En la civilizada polémica que tuvo sobre Benito Pérez Galdós hace algún tiempo con Antonio Muñoz Molina, Cercas dijo que la prosa del autor de Fortunata y Jacinta no le gustaba. «Entre gustos y colores, no han escrito los autores», decía mi abuelo Pedro. Todo el mundo tiene derecho a sus opiniones, desde luego, y también los escritores; que dijera aquello en el centenario de la muerte de Pérez Galdós, cuando toda España lo recordaba y lo celebraba, tenía algo de provocación. A mí no me gusta Marcel Proust, por ejemplo, y por muchos años avergonzado lo oculté.
Confieso que lo he leído a remolones; me costó trabajo terminar En busca del tiempo perdido, obra interminable, y lo hice a duras penas
Ahora ya no. Confieso que lo he leído a remolones; me costó trabajo terminar En busca del tiempo perdido, obra interminable, y lo hice a duras penas, disgustado con sus larguísimas frases, la frivolidad de su autor, su mundo pequeñito y egoísta, y, sobre todo, sus paredes de corcho, construidas para no distraerse oyendo los ruidos del mundo, que a mí me gustan tanto. Me temo que si yo hubiera sido lector de Gallimard cuando Proust presentó el manuscrito de su primer volumen, tal vez hubiera desaconsejado su publicación, como hizo André Gide (se arrepintió el resto de su vida de este error).

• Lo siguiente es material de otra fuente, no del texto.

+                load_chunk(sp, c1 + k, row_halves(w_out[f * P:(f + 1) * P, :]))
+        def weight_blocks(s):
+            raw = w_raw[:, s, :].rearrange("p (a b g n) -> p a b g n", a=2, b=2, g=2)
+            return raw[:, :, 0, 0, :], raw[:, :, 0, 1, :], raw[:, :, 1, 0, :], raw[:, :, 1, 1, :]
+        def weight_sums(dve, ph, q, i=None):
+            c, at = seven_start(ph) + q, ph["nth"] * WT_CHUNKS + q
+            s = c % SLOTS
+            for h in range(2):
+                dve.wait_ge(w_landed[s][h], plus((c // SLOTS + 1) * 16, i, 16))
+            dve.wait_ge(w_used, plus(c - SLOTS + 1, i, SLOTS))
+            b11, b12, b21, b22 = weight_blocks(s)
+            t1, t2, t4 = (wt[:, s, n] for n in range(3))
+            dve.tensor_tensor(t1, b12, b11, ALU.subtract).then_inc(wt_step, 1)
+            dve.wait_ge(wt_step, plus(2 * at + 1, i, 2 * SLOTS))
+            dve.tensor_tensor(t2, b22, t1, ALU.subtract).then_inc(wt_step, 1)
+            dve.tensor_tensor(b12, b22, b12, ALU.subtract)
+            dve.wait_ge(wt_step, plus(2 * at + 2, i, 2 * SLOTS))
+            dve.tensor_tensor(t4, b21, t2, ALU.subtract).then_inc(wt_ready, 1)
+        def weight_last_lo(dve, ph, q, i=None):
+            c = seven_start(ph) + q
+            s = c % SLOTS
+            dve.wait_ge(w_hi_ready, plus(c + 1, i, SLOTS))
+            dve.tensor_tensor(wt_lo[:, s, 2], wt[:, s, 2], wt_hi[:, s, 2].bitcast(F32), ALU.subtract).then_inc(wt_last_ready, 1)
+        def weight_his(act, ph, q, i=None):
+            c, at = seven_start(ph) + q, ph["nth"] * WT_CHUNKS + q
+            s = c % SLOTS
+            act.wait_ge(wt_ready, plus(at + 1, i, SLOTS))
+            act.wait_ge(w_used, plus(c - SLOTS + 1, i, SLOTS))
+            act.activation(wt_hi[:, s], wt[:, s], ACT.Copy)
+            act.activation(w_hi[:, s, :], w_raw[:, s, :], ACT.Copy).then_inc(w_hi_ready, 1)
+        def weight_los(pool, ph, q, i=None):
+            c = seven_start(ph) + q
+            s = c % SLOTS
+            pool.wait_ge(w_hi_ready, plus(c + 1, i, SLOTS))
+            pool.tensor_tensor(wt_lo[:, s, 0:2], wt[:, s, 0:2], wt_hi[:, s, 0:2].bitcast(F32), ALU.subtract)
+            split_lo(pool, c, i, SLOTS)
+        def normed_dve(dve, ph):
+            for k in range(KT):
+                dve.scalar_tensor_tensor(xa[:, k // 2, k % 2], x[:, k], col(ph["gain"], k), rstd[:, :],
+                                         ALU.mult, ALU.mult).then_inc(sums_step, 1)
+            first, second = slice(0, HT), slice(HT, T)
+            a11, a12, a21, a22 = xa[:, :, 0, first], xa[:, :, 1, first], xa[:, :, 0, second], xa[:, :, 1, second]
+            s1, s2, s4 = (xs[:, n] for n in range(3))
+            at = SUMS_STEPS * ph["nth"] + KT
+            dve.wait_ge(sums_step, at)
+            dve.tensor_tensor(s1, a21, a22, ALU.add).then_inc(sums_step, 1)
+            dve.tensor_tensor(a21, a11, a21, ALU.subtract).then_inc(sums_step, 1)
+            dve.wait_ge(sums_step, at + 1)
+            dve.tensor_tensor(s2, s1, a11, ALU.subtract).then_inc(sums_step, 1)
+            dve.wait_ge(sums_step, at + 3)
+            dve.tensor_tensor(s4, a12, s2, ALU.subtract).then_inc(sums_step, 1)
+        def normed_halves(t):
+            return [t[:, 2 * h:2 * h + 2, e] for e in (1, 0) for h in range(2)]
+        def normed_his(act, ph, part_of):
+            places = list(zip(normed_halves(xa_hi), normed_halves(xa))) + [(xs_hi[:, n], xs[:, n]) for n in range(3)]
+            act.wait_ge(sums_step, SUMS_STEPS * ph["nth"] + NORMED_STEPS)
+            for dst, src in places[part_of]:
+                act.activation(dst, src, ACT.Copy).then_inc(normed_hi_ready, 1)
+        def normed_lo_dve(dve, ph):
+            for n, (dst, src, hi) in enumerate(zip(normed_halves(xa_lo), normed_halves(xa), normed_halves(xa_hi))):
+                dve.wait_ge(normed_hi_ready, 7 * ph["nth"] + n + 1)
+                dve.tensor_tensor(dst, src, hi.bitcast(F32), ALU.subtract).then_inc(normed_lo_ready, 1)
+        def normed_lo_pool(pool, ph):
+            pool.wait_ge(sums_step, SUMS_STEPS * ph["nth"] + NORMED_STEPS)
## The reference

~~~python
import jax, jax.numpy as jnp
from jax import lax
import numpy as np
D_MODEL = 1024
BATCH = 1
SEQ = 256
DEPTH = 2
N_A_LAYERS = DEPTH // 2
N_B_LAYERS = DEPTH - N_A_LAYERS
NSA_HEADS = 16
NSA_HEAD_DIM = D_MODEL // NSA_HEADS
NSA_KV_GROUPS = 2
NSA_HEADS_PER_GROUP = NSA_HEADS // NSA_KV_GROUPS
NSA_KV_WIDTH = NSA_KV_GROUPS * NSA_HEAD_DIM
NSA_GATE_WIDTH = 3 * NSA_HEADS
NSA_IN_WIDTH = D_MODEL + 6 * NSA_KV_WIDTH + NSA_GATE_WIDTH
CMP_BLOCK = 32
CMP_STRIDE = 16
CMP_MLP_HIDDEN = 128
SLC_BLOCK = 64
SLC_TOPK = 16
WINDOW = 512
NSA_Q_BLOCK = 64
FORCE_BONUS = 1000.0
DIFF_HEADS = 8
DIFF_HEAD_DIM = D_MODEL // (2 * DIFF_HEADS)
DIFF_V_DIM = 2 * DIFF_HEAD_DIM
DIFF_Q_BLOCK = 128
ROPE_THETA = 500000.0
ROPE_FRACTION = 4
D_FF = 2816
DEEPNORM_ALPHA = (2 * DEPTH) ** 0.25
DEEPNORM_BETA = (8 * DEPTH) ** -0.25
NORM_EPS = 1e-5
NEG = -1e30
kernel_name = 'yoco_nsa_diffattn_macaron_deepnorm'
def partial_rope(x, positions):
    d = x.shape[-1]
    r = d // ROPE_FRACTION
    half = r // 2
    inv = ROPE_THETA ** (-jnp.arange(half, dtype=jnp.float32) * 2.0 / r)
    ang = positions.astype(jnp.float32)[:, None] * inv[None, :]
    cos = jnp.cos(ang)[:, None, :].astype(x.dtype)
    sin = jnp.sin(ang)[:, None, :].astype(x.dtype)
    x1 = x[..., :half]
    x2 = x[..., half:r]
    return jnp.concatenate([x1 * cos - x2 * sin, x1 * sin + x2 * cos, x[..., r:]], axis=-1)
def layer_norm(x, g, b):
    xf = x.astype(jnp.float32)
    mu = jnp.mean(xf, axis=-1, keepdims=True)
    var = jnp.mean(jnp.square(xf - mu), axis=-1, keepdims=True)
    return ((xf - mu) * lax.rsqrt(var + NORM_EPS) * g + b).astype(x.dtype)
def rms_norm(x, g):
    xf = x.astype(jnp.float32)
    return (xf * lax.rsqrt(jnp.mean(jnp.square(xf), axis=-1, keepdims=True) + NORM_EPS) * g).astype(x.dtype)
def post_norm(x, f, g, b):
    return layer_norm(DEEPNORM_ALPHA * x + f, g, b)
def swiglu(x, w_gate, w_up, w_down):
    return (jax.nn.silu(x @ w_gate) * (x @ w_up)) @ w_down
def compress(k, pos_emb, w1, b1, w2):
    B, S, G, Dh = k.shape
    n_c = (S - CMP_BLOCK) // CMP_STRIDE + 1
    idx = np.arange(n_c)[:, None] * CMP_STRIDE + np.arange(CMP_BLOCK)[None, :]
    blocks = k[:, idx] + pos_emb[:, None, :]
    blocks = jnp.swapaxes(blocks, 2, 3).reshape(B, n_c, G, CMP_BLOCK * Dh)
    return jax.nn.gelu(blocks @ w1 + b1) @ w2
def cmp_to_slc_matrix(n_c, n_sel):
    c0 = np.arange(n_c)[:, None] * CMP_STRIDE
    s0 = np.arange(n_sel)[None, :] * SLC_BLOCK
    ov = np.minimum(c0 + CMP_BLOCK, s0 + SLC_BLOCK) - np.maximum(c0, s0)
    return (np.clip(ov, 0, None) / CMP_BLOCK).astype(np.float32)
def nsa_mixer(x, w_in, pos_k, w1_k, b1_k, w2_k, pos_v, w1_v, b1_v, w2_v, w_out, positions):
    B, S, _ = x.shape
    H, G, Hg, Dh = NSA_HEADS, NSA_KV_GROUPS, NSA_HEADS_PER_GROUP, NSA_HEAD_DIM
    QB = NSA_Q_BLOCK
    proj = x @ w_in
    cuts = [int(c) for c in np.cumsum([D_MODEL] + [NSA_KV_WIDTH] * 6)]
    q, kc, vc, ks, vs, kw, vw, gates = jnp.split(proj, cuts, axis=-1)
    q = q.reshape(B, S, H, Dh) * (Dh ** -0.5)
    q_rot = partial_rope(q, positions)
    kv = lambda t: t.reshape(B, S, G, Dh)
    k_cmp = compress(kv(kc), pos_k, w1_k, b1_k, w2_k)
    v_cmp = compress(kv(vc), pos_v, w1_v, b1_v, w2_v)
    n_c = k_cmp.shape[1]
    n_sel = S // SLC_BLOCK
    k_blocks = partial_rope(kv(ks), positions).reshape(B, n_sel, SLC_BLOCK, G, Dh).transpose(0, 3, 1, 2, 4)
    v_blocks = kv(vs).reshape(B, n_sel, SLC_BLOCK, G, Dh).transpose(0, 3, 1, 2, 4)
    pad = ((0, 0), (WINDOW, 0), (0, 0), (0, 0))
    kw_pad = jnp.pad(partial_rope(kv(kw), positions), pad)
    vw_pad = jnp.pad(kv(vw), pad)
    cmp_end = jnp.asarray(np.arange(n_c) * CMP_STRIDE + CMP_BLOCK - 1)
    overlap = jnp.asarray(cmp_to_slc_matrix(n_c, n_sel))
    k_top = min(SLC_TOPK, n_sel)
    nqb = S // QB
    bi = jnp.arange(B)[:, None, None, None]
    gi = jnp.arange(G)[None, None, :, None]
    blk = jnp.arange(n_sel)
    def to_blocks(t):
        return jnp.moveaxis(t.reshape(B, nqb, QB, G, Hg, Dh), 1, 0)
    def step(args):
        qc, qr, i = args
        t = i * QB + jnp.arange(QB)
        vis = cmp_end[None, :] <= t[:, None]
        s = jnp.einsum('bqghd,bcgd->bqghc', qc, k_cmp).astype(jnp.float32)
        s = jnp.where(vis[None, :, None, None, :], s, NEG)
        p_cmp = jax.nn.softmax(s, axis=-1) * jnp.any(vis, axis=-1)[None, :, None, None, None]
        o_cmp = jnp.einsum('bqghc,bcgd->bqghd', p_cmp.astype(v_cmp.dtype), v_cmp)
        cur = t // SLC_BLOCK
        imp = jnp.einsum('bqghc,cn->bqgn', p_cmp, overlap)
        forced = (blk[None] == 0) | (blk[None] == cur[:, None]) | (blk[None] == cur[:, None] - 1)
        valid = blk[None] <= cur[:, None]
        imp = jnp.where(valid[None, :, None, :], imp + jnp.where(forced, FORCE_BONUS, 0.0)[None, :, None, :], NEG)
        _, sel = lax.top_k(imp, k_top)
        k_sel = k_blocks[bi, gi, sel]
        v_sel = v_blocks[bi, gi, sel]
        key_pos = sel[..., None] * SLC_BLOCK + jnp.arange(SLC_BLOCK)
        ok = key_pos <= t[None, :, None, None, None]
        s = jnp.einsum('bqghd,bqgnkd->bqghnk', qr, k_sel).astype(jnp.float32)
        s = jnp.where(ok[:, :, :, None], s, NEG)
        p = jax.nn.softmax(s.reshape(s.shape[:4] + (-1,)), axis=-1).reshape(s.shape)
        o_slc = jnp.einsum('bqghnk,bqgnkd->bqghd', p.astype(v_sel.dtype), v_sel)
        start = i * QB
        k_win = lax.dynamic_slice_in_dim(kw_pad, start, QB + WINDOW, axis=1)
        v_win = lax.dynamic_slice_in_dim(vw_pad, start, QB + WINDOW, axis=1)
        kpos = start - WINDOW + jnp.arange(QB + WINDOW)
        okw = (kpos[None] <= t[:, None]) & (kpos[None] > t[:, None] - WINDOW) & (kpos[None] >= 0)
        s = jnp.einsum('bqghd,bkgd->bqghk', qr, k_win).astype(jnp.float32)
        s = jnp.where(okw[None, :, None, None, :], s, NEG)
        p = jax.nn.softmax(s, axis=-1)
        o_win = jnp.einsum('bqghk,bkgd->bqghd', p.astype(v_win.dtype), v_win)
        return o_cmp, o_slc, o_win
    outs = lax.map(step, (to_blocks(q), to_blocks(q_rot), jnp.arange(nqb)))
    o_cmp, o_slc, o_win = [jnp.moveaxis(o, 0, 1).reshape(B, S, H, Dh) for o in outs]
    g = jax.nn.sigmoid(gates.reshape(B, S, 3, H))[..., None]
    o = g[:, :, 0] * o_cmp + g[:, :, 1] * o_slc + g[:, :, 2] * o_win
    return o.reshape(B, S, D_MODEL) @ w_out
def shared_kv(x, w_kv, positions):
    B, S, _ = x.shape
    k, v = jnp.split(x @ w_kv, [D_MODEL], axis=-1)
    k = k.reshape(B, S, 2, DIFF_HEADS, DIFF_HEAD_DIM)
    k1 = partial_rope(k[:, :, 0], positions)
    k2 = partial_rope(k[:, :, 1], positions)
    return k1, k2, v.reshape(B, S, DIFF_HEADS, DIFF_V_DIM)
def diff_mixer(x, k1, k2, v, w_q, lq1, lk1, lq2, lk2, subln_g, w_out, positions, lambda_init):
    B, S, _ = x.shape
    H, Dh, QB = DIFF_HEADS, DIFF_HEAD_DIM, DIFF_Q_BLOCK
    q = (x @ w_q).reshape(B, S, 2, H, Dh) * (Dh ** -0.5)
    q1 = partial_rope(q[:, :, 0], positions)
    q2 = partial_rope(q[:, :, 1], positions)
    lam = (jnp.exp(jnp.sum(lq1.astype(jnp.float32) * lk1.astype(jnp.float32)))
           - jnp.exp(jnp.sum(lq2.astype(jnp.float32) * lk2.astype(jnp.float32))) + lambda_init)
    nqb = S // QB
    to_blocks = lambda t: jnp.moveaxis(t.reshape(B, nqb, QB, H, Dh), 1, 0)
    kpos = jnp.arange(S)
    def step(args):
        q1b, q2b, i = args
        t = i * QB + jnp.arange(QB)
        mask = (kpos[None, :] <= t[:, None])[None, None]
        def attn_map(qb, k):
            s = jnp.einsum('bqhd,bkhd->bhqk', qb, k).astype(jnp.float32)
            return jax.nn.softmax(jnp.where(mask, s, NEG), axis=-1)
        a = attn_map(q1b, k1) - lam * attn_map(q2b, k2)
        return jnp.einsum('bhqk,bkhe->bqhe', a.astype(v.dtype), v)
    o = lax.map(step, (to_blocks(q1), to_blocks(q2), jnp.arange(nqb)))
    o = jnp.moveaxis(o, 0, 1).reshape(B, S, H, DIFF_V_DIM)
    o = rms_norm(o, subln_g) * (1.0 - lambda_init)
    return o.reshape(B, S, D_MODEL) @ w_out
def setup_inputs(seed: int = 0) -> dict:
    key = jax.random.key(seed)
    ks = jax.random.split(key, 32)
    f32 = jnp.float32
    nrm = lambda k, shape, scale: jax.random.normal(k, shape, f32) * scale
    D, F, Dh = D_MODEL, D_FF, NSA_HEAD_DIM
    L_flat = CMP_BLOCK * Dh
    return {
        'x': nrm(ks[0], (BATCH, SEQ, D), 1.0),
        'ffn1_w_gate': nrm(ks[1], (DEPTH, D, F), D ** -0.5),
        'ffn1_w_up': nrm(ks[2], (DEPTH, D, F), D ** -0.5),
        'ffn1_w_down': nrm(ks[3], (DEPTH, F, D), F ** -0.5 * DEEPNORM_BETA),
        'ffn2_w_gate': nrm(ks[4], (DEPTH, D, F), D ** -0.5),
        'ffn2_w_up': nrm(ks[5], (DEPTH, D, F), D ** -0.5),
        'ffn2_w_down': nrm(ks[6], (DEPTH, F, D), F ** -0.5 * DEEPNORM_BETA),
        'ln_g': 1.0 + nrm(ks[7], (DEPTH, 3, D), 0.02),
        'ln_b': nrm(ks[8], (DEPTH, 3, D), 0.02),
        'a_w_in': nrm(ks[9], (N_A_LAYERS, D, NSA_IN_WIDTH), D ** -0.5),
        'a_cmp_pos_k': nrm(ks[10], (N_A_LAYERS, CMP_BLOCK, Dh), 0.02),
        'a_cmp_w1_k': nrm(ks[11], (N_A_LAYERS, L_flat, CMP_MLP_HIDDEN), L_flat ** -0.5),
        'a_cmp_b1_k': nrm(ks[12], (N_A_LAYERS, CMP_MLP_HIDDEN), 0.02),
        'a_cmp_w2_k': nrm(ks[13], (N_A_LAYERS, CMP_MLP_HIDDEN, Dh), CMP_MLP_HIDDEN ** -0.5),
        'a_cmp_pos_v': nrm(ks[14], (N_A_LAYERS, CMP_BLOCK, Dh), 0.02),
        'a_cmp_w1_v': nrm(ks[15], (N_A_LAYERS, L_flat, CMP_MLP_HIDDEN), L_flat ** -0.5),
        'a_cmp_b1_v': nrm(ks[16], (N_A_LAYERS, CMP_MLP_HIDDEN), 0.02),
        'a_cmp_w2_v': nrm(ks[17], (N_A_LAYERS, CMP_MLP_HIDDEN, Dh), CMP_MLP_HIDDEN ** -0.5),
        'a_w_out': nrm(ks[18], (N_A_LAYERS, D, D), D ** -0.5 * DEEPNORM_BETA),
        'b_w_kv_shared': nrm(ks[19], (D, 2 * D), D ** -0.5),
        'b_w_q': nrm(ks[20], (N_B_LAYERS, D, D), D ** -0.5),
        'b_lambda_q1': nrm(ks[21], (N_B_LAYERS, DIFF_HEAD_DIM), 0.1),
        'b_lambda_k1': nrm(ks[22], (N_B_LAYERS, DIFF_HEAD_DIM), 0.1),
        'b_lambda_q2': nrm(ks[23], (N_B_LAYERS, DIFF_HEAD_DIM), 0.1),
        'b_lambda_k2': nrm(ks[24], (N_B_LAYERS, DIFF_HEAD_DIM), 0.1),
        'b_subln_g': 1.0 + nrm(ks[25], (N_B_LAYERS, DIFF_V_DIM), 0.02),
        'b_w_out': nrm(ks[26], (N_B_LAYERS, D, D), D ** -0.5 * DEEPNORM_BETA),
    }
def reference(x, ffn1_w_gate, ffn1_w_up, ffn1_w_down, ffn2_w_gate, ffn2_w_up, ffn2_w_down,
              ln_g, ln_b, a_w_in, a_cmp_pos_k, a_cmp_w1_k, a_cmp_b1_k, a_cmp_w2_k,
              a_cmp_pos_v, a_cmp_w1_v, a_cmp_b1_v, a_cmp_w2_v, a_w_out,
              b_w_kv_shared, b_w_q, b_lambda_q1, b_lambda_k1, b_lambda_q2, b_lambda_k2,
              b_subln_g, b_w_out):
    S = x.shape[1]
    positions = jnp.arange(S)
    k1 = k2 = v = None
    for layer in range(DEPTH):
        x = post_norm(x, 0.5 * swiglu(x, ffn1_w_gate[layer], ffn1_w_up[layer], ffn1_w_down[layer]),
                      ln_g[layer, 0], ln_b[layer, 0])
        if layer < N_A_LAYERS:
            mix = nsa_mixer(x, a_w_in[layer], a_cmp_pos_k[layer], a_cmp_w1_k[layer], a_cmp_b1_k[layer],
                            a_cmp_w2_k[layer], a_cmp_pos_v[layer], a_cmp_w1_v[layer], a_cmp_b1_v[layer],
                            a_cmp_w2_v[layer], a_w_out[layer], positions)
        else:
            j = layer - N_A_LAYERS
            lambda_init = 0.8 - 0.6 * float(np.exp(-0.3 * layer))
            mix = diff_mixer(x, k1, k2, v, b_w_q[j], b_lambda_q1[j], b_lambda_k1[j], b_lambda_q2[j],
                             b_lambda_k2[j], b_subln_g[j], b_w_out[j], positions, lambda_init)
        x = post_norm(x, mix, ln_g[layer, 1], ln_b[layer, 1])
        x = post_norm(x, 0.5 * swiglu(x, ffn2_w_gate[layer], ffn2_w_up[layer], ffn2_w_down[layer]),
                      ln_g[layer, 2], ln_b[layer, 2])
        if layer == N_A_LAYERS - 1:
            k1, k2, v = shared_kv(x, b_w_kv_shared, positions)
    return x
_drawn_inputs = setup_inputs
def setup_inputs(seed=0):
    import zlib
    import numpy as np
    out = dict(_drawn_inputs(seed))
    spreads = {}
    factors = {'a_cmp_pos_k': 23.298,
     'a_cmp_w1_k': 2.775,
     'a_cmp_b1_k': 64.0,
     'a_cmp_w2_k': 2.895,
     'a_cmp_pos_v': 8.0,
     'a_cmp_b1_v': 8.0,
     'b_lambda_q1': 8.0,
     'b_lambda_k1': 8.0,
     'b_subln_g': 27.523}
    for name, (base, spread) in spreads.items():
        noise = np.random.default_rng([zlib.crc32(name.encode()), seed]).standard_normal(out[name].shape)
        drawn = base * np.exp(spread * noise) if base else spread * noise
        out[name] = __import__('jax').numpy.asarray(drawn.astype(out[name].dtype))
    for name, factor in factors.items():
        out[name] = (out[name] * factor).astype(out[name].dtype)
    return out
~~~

Todo esto para decir que, en aquella polémica, estuve al lado de Muñoz Molina y en oposición a mi amigo Javier Cercas.
Pero algunos meses más tarde, en su columna semanal de El País (9 de enero de 2021), titulada «El mérito de Galdós», Cercas publicó una versión mucho más favorable y acertada, creo, sobre el autor de Fortunata y Jacinta. Dentro del gran vacío que dejó en España el Quijote, la revolucionaria novela de Cervantes, le reconocía a Pérez Galdós haberse embarcado «en un proyecto literario de una ambición y una amplitud inéditas con el fin de cimentar una tradición novelesca que brillaba por su ausencia en España ». Y afirmaba que ni «las Memorias de un hombre de acción, de Baroja, ni La guerra carlista, de Valle-Inclán, eran concebibles sin los Episodios nacionales...», afirmaciones con las que no puedo estar más de acuerdo.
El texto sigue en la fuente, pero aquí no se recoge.